Fidelity susceptibility in the two-dimensional spin-orbit models

TL;DR

This paper investigates quantum phase transitions in two-dimensional spin-orbit models using fidelity susceptibility, revealing different transition orders and demonstrating the method's sensitivity and advantages in characterizing these critical phenomena.

Contribution

It provides new insights into phase transition detection in 2D spin-orbit models using fidelity susceptibility, including analytic expressions and scaling behavior analysis.

Findings

Fidelity susceptibility detects second-order phase transitions with power-law divergence.

Different types of quantum phase transitions are identified in Kitaev-Heisenberg model.

Reduced fidelity susceptibility indicates first-order transitions through scaling violation.

Abstract

We study the quantum phase transitions in the two-dimensional spin-orbit models in terms of fidelity susceptibility and reduced fidelity susceptibility.

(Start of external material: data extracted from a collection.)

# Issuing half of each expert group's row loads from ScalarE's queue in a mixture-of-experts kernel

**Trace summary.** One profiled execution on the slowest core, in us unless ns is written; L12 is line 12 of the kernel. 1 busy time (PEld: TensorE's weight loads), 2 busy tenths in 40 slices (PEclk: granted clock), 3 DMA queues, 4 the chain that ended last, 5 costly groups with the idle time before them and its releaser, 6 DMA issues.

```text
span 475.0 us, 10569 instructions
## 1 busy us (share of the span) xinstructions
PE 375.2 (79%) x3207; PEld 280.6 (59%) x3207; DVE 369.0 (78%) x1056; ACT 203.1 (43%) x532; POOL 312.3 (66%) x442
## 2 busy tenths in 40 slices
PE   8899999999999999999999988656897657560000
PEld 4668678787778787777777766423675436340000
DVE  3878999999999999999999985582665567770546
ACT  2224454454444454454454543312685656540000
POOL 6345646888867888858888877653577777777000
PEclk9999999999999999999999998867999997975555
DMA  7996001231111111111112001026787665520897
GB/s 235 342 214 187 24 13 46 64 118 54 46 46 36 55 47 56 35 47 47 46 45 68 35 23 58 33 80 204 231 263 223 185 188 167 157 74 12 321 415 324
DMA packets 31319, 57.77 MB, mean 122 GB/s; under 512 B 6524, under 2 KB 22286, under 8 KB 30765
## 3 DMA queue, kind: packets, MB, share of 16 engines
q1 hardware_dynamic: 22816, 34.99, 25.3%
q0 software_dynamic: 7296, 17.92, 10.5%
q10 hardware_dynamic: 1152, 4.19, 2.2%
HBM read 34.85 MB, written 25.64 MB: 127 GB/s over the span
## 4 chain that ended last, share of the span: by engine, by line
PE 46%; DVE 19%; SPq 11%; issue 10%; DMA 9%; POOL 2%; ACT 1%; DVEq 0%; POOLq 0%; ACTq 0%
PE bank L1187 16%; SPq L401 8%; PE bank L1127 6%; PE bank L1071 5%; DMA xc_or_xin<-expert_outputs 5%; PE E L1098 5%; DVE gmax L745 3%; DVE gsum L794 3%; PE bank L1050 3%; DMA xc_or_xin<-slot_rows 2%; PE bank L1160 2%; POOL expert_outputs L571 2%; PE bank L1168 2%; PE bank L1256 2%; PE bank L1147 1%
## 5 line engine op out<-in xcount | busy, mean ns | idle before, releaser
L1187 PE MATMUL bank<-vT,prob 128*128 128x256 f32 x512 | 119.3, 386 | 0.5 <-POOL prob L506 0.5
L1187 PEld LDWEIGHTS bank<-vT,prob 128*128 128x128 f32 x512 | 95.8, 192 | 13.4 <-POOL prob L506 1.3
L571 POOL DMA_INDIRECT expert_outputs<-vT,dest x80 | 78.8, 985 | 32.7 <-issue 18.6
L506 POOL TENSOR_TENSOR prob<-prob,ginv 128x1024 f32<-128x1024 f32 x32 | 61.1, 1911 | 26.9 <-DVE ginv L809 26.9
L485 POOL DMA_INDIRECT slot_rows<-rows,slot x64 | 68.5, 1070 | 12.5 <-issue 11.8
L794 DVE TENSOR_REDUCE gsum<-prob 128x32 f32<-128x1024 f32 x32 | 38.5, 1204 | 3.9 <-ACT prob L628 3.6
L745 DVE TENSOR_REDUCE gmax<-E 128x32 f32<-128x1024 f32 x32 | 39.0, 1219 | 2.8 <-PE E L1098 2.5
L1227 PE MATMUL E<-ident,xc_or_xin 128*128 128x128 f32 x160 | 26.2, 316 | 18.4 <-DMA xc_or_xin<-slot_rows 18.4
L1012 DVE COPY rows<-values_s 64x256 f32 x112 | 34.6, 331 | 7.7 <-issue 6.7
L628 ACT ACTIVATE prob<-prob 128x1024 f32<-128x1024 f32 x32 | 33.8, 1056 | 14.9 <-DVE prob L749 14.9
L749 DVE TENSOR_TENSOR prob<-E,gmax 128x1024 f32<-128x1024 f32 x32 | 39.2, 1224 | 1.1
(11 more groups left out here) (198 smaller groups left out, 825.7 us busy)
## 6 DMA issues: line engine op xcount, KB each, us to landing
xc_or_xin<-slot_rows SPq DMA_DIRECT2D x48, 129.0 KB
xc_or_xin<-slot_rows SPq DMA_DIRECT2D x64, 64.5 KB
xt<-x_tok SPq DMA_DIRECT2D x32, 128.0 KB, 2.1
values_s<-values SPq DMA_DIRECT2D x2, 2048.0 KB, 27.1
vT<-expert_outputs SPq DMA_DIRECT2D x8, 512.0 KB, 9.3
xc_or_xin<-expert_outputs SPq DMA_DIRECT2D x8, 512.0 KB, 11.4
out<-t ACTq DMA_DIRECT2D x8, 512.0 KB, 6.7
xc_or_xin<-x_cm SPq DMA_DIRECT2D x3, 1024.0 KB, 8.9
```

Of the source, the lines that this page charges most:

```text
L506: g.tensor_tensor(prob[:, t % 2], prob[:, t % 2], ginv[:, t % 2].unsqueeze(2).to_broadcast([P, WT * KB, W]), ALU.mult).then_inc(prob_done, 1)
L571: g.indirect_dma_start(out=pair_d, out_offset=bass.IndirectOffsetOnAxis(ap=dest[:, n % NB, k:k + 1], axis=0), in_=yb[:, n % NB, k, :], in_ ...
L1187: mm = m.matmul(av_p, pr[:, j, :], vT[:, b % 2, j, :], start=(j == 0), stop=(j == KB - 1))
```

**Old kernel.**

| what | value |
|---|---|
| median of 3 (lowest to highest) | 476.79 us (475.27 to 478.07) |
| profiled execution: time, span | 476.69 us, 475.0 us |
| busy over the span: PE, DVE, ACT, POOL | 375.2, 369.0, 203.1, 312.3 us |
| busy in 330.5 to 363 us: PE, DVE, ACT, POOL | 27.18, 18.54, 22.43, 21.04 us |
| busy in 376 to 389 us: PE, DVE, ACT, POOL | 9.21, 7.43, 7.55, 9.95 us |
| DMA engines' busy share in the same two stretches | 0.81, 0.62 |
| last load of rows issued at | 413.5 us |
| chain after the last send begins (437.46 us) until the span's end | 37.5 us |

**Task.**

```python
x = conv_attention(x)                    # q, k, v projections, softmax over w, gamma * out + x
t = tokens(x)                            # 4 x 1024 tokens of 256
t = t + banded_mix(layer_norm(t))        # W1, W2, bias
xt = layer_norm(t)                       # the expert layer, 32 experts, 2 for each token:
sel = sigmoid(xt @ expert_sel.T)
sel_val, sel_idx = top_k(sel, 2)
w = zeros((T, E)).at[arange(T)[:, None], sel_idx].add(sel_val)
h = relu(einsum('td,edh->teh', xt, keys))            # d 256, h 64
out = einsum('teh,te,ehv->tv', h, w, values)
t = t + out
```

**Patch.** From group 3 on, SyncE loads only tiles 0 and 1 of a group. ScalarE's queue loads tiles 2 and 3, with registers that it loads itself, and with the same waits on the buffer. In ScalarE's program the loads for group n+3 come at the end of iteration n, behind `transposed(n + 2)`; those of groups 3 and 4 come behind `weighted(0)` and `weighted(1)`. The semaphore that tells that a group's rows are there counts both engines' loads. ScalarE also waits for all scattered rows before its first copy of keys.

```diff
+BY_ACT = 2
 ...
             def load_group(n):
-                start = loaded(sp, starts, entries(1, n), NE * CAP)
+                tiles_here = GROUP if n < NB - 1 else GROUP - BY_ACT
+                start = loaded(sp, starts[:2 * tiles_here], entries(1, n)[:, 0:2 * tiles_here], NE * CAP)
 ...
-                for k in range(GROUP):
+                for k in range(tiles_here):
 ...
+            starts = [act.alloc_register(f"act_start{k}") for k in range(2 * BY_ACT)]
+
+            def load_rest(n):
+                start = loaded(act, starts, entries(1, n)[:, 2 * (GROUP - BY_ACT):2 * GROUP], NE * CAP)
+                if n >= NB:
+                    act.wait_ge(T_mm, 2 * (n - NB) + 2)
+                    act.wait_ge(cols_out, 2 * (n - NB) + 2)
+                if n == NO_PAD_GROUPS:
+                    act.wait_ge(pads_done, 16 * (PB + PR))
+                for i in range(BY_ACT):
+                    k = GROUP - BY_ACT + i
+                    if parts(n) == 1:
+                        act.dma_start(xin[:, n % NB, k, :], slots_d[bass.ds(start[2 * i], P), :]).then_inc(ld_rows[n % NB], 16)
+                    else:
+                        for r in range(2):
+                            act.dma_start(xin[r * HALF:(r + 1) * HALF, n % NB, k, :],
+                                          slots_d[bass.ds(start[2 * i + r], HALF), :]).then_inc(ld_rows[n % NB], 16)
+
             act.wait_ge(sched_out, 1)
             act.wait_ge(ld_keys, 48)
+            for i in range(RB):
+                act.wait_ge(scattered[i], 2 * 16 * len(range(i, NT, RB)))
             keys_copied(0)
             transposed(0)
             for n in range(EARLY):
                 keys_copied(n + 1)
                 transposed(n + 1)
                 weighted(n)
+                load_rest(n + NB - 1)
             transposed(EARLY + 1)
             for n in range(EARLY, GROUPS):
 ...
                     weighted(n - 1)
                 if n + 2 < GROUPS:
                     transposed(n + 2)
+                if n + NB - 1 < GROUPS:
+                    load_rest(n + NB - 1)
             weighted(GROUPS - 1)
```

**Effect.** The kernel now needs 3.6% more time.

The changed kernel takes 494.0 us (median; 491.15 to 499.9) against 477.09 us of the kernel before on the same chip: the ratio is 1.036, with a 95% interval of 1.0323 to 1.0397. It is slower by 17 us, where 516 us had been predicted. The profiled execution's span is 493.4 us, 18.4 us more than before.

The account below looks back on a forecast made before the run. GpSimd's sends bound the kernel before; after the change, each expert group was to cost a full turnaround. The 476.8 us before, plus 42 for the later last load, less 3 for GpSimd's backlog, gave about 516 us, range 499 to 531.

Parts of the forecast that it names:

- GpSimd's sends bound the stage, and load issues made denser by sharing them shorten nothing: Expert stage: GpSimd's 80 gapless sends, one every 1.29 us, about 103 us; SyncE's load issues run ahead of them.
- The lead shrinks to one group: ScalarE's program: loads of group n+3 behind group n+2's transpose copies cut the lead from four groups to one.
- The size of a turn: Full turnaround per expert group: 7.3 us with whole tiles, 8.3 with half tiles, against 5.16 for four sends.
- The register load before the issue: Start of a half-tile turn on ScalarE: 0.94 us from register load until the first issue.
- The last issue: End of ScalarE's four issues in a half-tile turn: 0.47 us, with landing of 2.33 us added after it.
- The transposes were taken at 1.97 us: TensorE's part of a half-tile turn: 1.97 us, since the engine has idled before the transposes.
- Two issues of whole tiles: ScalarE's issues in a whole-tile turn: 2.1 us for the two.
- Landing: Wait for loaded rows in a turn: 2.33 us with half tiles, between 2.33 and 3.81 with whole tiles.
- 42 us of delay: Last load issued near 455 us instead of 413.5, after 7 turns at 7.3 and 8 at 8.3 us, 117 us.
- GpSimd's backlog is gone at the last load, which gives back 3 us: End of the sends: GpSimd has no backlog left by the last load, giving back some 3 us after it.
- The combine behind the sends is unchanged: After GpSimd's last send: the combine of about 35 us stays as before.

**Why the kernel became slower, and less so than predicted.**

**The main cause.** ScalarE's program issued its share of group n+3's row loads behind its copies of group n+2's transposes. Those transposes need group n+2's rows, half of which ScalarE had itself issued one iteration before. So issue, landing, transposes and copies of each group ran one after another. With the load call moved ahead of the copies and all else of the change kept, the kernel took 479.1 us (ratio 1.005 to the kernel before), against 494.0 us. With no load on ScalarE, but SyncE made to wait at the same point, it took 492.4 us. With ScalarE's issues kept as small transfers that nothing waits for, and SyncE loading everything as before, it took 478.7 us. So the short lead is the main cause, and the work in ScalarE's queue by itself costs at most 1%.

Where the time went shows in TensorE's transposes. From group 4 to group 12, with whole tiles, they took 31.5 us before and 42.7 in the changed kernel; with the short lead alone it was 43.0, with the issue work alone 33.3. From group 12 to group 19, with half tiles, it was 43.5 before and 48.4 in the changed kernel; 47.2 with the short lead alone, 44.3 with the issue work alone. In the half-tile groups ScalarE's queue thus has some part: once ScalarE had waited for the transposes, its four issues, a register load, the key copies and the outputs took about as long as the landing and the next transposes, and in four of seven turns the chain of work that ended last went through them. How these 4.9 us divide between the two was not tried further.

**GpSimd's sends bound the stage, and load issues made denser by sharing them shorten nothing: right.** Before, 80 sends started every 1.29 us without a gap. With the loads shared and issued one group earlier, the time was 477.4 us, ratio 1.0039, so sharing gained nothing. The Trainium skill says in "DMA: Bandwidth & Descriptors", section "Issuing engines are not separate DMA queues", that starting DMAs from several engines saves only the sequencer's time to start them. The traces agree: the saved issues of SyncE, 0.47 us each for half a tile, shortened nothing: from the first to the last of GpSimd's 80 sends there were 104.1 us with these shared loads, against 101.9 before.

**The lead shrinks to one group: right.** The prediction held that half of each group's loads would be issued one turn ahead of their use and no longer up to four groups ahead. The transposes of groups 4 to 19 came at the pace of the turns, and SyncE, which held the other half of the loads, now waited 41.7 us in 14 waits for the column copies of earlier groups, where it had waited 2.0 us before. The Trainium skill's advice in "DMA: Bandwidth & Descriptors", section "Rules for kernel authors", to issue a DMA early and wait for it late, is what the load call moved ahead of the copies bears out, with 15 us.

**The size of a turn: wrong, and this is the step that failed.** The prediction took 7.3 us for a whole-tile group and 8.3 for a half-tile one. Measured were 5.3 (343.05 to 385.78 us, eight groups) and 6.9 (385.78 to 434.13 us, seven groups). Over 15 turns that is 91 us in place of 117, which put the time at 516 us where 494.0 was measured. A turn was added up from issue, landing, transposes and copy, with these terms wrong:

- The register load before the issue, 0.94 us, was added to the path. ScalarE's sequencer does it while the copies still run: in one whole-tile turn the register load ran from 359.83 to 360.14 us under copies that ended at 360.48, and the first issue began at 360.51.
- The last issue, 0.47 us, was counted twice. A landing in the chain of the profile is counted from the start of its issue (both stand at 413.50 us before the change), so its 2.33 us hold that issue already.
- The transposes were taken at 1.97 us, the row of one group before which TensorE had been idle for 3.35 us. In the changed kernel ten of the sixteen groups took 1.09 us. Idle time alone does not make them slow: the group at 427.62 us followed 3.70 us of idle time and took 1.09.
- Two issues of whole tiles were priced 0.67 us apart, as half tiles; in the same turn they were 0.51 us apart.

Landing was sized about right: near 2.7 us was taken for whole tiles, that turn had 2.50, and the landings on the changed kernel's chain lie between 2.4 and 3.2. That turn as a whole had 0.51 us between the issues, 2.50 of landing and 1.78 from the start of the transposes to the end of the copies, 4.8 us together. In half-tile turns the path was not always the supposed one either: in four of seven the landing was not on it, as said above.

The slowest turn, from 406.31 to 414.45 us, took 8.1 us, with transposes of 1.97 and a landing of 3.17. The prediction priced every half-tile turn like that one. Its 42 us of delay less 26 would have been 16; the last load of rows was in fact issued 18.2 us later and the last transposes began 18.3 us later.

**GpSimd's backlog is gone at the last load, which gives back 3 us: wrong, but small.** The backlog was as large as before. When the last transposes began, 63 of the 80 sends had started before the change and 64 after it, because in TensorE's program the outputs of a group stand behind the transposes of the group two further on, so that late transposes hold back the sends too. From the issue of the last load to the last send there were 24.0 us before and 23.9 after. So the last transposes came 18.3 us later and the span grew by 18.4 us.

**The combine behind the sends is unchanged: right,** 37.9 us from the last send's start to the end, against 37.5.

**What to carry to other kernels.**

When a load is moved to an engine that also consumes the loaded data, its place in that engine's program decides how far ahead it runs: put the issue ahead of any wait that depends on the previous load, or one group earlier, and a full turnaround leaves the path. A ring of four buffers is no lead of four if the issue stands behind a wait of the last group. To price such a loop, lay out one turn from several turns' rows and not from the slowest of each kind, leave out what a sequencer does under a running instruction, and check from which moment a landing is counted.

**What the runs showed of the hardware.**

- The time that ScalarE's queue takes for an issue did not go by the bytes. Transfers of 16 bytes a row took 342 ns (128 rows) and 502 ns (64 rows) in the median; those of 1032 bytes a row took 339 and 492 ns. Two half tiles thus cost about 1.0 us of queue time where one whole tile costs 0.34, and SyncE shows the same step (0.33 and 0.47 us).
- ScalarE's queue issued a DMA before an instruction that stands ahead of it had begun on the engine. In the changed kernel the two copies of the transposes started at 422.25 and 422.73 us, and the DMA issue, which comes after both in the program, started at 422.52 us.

An order-to-order phase transition is identified by fidelity susceptibility in the two-dimensional Heisenberg XXZ model with Dzyaloshinsky-Moriya interaction on a square lattice. The finite size scaling of fidelity susceptibility shows a power-law divergence at criticality, which indicates the quantum phase transition is of second order. Two distinct types of quantum phase transitions are witnessed by fidelity susceptibility in Kitaev-Heisenberg model on a hexagonal lattice. We exploit the symmetry of two-dimensional quantum compass model, and obtain a simple analytic expression of reduced fidelity susceptibility. Compared with the derivative of ground-state energy, the fidelity susceptibility is a bit more sensitive to phase transition. The violation of power-law behavior for the scaling of reduced fidelity susceptibility at criticality suggests that the quantum phase transition belongs to a first-order transition. We conclude that fidelity susceptibility and reduced fidelity susceptibility show great advantage to characterize diverse quantum phase transitions in spin-orbit models.